It seems silly that the way the world and how you experience it is so different from the way you are supposed to experience it. For instance this whole secret thing. This shouldn’t even be a question as a citizen of fallen london, and yet it is. When it says I have a secret, since I can’t see it, and there is nothing to describe the secret all I have is this sort of vague idea of a thing that is referred to as a secret. Of course my character, or &quotme&quot would know fully well what it is they’re looking at. I’m having this constant strange disconnect where I’m trying to be this character in Fallen London, and yet I feel so detached from it. I feel almost, left out in a sense. I feel like the guy who woke up with amnesia, and whenever something doesn’t make sense the world is like &quothaha oh you were always such a kidder. Pretending like you don’t know!&quot Is this an issue for anyone else? How did you guys get through the game? Does it get better? Is it supposed to be this confusing from the get go?
edited by Major Squiggles on 2/11/2015

Yes it is supposed to be kind of surreal at weird at fisrt.

…though it gets weirder. Although at least by then you have some idea what’s going on.

The ‘information is treated like tangible objects’ thing is never really explained though, tbh.

So it’s basically just like it seems. I can literally stay in a room for a month if I tell my landlord 15 things he doesn’t already know? I suppose you can consider it valueable because he’ll then in turn tell those 15 things to someone else who will give him something for it. No sillier than exchanging scraps of paper I suppose. Only problem being some secrets wouldn’t be as valuable as others. Suppose there are 100 people who know that John’s a vegetarian. Secrets can’t be &quotspent&quot. it’s not like once you’ve told someone a bit of information you instantly forget it yourself. That would be like being able to use a dollar multiple times with different people. So if I tell that to the landlord that secret can only be exchanged with people who don’t already know. Since that number doesn’t really go down a particular secret could be much less valuable than others. So information that 100 people know would be more useful, and be exchanged much more often than something that 10,000 people know. And yet it seems like they are all the same value since it only matters how many different secrets you know. Followup question, how is the fallen london economy not in complete ruins?
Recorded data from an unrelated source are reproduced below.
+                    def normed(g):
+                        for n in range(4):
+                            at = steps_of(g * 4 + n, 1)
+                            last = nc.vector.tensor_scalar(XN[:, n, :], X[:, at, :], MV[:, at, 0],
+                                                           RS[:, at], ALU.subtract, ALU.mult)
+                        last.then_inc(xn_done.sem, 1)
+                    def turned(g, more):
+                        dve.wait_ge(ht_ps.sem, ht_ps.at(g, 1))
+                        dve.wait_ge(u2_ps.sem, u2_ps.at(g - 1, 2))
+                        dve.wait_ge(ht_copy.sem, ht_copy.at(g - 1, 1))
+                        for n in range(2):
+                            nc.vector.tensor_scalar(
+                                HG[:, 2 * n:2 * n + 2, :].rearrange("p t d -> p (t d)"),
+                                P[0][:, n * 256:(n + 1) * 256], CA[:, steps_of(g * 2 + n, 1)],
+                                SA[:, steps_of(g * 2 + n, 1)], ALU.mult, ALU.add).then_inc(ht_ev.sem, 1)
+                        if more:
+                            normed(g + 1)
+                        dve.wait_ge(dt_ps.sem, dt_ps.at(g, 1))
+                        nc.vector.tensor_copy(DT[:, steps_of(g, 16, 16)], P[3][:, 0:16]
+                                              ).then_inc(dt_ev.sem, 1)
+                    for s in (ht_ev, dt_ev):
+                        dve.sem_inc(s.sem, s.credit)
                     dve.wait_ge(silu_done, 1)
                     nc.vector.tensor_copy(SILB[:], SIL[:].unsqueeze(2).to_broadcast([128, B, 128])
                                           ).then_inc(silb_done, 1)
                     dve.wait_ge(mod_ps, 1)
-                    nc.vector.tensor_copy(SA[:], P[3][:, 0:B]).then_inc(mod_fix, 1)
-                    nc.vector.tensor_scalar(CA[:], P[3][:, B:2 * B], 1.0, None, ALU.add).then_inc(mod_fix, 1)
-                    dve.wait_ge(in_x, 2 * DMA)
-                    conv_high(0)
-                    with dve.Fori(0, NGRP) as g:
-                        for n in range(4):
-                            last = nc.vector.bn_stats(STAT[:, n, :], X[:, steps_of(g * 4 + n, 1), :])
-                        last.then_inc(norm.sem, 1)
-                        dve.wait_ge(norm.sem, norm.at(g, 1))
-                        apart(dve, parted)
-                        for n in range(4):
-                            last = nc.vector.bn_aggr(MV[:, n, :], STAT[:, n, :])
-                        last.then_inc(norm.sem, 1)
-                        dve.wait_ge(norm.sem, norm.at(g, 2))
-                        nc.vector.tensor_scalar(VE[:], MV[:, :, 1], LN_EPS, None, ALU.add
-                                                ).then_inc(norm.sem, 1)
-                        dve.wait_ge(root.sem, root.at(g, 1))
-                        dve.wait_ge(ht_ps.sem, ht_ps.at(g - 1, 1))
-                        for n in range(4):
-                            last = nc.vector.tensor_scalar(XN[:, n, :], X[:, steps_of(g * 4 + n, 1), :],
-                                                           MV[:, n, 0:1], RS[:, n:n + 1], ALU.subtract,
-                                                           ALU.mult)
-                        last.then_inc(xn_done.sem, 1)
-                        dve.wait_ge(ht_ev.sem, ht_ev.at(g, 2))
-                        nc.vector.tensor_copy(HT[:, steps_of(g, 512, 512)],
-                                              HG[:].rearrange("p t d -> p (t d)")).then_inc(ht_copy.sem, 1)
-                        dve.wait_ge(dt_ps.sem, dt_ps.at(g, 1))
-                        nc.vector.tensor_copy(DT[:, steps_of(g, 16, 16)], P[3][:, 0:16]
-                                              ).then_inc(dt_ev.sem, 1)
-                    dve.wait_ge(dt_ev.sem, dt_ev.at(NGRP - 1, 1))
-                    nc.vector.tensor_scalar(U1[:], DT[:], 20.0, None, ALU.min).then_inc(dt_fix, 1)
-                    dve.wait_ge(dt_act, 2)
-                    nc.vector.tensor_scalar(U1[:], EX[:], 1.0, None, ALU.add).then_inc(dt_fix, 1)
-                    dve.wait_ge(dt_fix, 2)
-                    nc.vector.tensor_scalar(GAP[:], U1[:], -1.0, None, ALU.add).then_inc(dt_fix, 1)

Well, starting from first principles… this is a world where magic (of a sort) and science (of a sort) go hand-in-hand, and where the economy is explicitly run by a cabal of ancient, bizarre nonhuman beings. It’s full of creatures that are made of dreams, or that can extract and store memories in physical form, or that can climb inside your mind and ride it around for a while. There are languages that, if correctly written or spoken, cause what is communicated to come true. Basically, the bounadies between objects and concepts - between the mental and material worlds - are… less strict than usual.

In practical terms, this means that Fallen London has a multi-layered grey economy. There are some professions that trade in information as much as, or more than, material goods - academics, say, or spies - but these tendencies have crept out into the general population, and almost everyone is at least an amateur gossip and mysterymonger. Considering just how much is mysterious about the Neath - beginning with “what is this giant cave that we’re in, and why are we in it” and working outward from there - secrets affect everyone’s lives to a greater or lesser degree.

There are other professions and industries that, for one reason or another - because they’re illegal, or they distrust the Bazaar, or they mostly trade with foreign economies, or for some arcane, semi-mystical reason of their own - prefer to trade in something other than legal tender. Rostygold is metaphorically and perhaps literally connected to the spilling of blood, and it’s certainly a semi-precious metal, so it’s popular among solid, practical folks in dangerous trades - hunters, for example, or soldiers, or athletes.

As for the actual mechanics of tradings secrets… it’s generally implied that the secrets are something relevant to the recipient, that you “spend” them by passing them on to someone who can either use them or sell them on themselves, and that they can either be remembered and shared verbally, or written down and traded as texts. So, “50 Whispered Secrets” might be a conversation you’ve overheard and are repeating to someone, or a diary you’ve found, or something like that. And if you’re wondering why anyone would take such things as currency? Well, consider that the Bazaar will literally pay for information, and employs accountants to calculate the prices of different forms of it - right down to the levels of taxation applicable to different kinds of narrative. It’s weird, but it’s weird in a practical way.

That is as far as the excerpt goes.